Reputation: 216
I am new in chrome app development,I have developed desktop based app few days back using NW , Now i want to developed same app for chrome.
Here what i want to achieve -
1.Create folder (named same as app name) in user's local file-system,when app installed.
2.Storing/Accessing files and folders inside above folder.
are these problems can be solved by chrome's file-system API? if YES then please suggest me the way.
BTW , I have tried to access file-system api and my manifest file look like below-
{
"manifest_version": 2,
"name": "sampleApp",
"short_name": "sampleApp",
"description": "A Sample APP",
"version": "0.0.1",
"minimum_chrome_version": "38",
"icons": {
"16": "assets/images/icon_16.png",
"128": "assets/images/icon_128.png"
},
"permissions": [
{"fileSystem": ["write", "retainEntries", "directory","requestFileSystem"]},
"unlimitedStorage",
"system.network",
"storage"
],
"app": {
"background": {
"scripts": ["main.js"]
}
}
}
When i run my app and try to access file system api i see warning in chrome extension area-
Note : I am using win 10.
fileSystem.requestFileSystem' is not allowed for specified platform
Upvotes: 2
Views: 280
Reputation: 77482
requestFileSystem
is the wrong API to use:
Available to kiosk apps running in kiosk session only.

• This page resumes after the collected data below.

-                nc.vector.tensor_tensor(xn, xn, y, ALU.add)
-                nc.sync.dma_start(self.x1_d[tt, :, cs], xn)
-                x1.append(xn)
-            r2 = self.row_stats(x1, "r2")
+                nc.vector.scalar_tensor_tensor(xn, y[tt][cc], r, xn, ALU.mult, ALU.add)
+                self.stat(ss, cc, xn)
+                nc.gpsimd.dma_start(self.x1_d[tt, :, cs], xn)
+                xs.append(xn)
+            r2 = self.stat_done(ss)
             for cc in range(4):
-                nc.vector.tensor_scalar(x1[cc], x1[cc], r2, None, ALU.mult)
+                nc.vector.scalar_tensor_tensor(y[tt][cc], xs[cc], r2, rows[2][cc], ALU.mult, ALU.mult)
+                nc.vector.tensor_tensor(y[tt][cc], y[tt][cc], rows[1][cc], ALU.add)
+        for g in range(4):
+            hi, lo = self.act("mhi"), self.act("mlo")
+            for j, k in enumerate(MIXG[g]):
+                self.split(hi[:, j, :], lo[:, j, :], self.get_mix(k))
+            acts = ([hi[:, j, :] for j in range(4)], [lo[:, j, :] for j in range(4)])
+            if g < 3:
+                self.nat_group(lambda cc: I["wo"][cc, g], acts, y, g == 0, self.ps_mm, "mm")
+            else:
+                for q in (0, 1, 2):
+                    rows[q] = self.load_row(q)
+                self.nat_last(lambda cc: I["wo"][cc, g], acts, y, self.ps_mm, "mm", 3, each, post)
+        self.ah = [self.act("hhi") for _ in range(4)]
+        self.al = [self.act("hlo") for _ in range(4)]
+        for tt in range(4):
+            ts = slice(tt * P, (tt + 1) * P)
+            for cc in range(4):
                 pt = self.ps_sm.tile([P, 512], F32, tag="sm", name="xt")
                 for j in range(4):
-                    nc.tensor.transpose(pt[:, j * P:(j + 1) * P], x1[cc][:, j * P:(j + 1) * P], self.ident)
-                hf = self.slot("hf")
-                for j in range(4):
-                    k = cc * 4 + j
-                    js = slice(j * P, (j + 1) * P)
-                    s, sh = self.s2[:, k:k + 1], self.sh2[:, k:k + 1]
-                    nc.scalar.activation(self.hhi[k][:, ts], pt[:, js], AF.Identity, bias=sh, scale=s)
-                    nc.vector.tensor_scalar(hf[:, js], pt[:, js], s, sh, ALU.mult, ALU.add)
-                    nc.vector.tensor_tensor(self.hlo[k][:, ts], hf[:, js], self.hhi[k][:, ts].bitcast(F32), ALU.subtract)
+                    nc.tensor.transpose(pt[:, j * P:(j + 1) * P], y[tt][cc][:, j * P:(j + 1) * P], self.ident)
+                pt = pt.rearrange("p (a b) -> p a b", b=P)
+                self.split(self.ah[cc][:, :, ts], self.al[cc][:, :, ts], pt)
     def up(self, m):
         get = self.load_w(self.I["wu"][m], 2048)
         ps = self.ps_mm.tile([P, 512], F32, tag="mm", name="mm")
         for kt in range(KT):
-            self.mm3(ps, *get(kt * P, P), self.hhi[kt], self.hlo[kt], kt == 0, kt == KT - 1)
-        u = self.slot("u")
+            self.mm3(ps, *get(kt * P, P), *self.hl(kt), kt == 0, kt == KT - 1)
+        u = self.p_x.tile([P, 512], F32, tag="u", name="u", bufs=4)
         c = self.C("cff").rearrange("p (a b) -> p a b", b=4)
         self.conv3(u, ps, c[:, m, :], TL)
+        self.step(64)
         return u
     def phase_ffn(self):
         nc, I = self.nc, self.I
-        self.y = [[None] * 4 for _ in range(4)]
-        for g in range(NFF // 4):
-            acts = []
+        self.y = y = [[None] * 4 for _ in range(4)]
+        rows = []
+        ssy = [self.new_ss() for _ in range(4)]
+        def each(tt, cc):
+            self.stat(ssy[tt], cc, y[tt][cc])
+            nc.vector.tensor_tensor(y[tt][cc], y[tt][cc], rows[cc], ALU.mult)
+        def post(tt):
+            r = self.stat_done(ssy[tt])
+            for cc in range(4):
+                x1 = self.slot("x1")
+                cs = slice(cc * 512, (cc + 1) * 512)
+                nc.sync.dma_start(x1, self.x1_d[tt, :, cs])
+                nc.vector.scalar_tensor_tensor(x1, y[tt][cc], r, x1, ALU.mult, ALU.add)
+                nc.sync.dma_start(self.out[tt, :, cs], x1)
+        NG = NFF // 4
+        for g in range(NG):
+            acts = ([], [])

You should just call fileSystem.chooseEntry
to ask the user where he wants that folder created, and then retain that entry so you don't need to ask for permission again.
There is no way to NOT ask the user through chooseEntry
, but you can do this only once.
A good fileSystem
API sample is provided by Google.
Note, you can silently request access to your App's install folder (as you ask in the title) with chrome.runtime.getPackageDirectoryEntry
. However, this access is read-only.
And if you ever modify that folder, no matter how, Chrome will promptly disable your app as "compromised", as it keeps signed hashes of all files downloaded from Chrome Web Store.
As a potential solution, you can request a virtual filesystem before prompting the user if you don't want that prompt to be the first thing your app does. But to write out to disk you'll need the prompt. So it makes little sense to overcomplicate it this way - explain to the user that you need him/her to select a save location.